Mizantara hadir bukan sekadar sebagai media informasi keislaman, tetapi sebagai ruang dialektika yang menghidupkan kembali nalar Islam yang reflektif dan membumi. Kami meyakini bahwa warisan intelektual dan spiritual Islam bukanlah sekadar peninggalan masa lalu, melainkan fondasi penting untuk menjawab tantangan zaman.
Mizantara lahir dari kesadaran bahwa kita tidak kekurangan khazanah, tetapi sering kehilangan arah dalam menghidupkannya. Warisan Islam, baik dalam bentuk ilmu, adab, seni, maupun institusi sosial, bukanlah hiasan sejarah atau nostalgia romantik. Ia adalah pijakan untuk menata kehidupan yang lebih adil, manusiawi, dan bermartabat.

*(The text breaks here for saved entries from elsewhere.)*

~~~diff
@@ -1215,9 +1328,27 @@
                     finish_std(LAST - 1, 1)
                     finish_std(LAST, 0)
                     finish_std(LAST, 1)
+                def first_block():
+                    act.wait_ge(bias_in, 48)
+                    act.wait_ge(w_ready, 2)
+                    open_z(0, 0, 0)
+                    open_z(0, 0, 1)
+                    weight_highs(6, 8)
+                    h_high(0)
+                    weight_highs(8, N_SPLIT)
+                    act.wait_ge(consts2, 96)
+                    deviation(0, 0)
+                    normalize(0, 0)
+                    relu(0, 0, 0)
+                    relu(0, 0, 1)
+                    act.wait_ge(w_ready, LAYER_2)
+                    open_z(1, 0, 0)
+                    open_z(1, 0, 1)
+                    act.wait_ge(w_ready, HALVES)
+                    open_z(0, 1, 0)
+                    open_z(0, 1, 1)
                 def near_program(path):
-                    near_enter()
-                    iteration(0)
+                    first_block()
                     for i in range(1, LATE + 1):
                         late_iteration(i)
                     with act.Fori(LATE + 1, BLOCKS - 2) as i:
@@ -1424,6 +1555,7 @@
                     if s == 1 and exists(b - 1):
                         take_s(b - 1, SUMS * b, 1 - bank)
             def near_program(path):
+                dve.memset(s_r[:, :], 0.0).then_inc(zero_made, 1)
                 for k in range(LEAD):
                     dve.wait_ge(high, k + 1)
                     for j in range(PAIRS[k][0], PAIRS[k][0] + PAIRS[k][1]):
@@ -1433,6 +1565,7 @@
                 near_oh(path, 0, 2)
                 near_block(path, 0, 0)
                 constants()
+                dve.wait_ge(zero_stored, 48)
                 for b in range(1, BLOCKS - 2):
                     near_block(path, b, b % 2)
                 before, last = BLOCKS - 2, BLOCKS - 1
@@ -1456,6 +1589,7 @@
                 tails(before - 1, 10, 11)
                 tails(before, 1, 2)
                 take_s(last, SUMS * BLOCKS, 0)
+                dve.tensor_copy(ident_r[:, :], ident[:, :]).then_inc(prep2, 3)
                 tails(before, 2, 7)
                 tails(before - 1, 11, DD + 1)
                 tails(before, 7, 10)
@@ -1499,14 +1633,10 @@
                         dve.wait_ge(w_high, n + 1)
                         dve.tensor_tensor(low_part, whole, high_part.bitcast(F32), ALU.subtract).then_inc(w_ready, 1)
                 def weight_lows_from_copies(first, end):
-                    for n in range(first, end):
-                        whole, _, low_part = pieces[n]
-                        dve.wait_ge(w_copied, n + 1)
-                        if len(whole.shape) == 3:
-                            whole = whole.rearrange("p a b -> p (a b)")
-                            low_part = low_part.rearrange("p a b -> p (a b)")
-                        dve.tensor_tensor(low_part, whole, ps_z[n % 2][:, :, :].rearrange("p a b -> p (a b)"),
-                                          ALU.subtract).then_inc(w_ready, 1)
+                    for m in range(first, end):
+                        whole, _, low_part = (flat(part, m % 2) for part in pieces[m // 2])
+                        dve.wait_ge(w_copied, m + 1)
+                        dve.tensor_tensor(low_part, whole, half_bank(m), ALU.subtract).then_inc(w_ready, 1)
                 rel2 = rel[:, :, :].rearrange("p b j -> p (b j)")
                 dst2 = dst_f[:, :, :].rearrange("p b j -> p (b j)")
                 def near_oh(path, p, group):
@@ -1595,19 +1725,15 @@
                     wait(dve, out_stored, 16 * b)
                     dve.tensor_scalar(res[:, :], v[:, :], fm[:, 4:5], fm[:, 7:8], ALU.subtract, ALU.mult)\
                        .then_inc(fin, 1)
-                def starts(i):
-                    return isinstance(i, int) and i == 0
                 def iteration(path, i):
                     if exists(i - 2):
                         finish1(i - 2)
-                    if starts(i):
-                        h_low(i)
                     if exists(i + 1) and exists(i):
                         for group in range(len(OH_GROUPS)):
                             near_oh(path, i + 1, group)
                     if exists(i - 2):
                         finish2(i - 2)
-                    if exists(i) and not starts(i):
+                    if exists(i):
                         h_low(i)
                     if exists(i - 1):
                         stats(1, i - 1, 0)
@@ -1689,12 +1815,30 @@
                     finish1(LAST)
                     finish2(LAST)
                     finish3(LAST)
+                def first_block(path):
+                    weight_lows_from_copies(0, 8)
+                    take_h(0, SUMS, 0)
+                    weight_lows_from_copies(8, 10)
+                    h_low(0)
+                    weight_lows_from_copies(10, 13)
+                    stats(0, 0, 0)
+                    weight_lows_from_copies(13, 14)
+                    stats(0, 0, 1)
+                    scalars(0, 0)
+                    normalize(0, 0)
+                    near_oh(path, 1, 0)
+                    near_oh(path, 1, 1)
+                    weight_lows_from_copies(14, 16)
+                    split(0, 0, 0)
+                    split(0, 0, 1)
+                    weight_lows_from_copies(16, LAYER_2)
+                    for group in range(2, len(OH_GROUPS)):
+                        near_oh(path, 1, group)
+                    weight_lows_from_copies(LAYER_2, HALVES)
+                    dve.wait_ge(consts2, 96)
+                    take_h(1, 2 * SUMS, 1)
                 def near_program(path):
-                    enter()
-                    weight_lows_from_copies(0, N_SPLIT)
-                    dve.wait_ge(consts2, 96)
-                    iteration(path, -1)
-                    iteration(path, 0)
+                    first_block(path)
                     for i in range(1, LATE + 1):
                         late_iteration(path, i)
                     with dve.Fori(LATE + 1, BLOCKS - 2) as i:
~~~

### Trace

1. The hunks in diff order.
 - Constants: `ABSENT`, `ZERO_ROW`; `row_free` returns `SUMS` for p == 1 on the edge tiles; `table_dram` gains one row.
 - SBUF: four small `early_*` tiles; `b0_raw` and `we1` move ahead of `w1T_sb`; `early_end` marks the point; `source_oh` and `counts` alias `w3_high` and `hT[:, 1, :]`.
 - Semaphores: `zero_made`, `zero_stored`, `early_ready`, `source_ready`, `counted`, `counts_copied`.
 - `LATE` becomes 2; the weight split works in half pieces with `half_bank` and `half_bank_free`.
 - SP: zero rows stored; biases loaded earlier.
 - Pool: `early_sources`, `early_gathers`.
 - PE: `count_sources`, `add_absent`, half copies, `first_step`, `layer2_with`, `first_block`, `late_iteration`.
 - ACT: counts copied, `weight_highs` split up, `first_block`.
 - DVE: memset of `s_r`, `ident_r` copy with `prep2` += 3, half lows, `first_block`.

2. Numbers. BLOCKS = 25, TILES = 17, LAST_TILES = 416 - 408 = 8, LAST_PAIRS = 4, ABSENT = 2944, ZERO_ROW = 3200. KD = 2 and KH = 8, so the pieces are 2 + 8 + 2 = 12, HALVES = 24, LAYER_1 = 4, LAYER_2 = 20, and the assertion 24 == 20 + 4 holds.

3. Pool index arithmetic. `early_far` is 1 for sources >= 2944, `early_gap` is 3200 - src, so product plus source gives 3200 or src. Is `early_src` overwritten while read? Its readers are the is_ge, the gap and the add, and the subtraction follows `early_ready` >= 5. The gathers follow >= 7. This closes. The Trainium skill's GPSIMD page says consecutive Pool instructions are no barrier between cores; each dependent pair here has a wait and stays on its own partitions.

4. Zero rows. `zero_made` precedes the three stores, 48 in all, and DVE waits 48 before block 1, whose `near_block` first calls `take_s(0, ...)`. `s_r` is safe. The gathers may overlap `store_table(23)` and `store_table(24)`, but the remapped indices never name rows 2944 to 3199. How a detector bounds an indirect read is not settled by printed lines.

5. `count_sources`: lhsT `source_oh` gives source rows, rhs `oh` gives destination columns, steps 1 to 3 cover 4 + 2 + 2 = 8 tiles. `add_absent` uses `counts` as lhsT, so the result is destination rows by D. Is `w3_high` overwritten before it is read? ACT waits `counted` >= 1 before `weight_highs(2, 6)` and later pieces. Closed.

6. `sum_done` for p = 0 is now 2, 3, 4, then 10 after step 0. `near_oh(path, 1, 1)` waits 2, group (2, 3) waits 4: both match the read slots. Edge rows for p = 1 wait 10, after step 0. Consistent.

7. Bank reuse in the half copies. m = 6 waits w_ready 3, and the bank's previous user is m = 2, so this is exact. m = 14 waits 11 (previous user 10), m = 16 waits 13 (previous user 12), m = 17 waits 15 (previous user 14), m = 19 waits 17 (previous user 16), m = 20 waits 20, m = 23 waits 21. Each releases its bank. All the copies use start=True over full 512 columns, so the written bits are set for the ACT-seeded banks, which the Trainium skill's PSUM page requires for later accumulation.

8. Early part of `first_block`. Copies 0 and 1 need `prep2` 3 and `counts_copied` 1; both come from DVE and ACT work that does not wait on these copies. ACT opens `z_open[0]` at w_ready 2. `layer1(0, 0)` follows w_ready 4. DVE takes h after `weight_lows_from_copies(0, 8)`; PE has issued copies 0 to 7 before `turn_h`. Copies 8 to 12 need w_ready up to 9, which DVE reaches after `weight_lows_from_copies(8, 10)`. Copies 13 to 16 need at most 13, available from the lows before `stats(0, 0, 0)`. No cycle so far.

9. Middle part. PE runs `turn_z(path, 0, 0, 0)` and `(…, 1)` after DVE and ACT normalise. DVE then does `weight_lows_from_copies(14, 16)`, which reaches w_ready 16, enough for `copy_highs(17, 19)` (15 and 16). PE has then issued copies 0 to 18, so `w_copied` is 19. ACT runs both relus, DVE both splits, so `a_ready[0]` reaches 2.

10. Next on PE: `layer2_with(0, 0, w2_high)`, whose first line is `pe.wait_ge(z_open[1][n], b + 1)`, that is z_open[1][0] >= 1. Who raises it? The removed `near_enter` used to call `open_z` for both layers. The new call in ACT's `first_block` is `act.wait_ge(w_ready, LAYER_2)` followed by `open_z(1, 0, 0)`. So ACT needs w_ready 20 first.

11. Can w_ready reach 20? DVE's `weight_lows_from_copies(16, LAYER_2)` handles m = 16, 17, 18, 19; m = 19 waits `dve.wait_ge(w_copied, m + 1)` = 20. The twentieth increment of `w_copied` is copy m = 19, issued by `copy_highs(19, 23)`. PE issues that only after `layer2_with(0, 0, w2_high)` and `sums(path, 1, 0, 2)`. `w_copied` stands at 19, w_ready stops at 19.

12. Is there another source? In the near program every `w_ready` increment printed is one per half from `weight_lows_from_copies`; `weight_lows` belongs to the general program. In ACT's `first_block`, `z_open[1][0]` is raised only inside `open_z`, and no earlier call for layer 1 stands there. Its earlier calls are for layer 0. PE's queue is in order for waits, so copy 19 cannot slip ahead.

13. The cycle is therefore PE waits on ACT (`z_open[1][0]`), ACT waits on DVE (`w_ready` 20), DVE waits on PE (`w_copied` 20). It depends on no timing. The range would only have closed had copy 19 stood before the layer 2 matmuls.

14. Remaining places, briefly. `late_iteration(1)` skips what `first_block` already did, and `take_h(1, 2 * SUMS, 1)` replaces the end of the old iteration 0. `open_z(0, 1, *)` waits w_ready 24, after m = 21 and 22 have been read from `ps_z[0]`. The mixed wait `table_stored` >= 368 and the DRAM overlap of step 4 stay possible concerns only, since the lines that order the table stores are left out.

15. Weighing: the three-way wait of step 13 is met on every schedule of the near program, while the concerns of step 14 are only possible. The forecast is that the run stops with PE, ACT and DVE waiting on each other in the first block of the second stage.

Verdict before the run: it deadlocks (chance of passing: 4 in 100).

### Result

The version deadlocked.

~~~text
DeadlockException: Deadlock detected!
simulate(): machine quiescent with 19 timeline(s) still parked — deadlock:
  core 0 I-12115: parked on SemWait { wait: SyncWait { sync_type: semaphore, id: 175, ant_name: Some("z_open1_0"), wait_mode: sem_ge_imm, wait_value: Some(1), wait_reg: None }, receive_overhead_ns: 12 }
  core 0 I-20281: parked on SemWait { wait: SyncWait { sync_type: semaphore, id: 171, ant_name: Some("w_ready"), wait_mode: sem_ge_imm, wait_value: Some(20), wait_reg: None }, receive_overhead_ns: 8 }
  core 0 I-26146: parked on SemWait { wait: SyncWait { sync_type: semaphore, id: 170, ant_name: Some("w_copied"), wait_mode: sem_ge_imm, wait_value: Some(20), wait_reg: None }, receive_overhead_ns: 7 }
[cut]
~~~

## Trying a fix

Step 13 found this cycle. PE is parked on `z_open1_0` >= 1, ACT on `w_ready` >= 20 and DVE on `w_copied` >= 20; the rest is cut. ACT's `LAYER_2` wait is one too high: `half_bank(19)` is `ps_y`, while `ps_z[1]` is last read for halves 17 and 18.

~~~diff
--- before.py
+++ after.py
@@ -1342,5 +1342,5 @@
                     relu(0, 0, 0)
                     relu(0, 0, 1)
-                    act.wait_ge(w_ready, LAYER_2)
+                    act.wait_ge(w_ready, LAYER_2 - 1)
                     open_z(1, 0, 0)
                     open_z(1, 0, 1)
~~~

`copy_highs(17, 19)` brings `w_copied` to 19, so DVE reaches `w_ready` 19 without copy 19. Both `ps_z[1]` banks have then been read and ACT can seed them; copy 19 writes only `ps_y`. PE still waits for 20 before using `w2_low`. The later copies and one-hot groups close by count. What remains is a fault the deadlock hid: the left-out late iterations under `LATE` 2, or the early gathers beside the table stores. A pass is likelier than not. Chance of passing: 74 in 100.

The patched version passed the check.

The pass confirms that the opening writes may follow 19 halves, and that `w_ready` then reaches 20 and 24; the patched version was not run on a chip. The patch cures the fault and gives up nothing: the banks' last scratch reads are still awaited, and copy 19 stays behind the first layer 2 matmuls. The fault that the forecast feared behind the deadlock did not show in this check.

Namun hari ini, banyak warisan itu menjadi asing di tanahnya sendiri. Kitab-kitab klasik terabaikan, nama-nama ulama agung sekadar disebut tanpa dipahami, dan ajaran-ajaran luhur merosot menjadi slogan yang kehilangan daya ubah. Padahal dari sinilah ruh Islam pernah tumbuh: dari dialog yang hidup antara ulama dan masyarakat, dari harmoni antara syariat dan budaya, serta dari semangat ilmu dan dakwah yang menyatu dalam denyut kehidupan.
Kami percaya bahwa pemikiran bukanlah urusan segelintir akademisi, melainkan wujud cinta pada umat dan kemanusiaan. Karena itu, setiap tulisan di Mizantara tidak hanya dimaksudkan untuk dibaca, tetapi untuk menggerakkan. Agar pembaca tidak berhenti pada pemahaman, tetapi terdorong untuk peduli dan bertindak.
Menjaga warisan berarti menggali akar, merawat nilai, dan membangkitkan semangat ijtihad. Merajut peradaban berarti menghadirkan Islam sebagai rahmat bagi kehidupan nyata, baik melalui ruang dialog yang sehat, sistem ekonomi yang adil, lingkungan yang lestari, dan relasi sosial yang berkeadilan.
Umat Islam Indonesia memiliki bekal sekaligus tanggung jawab. Kita memiliki khazanah yang kaya, tetapi juga amanah yang besar. Mizantara, dengan segala keterbatasannya, berikhtiar menjadi jembatan antara masa lalu yang agung dan masa depan yang bermakna.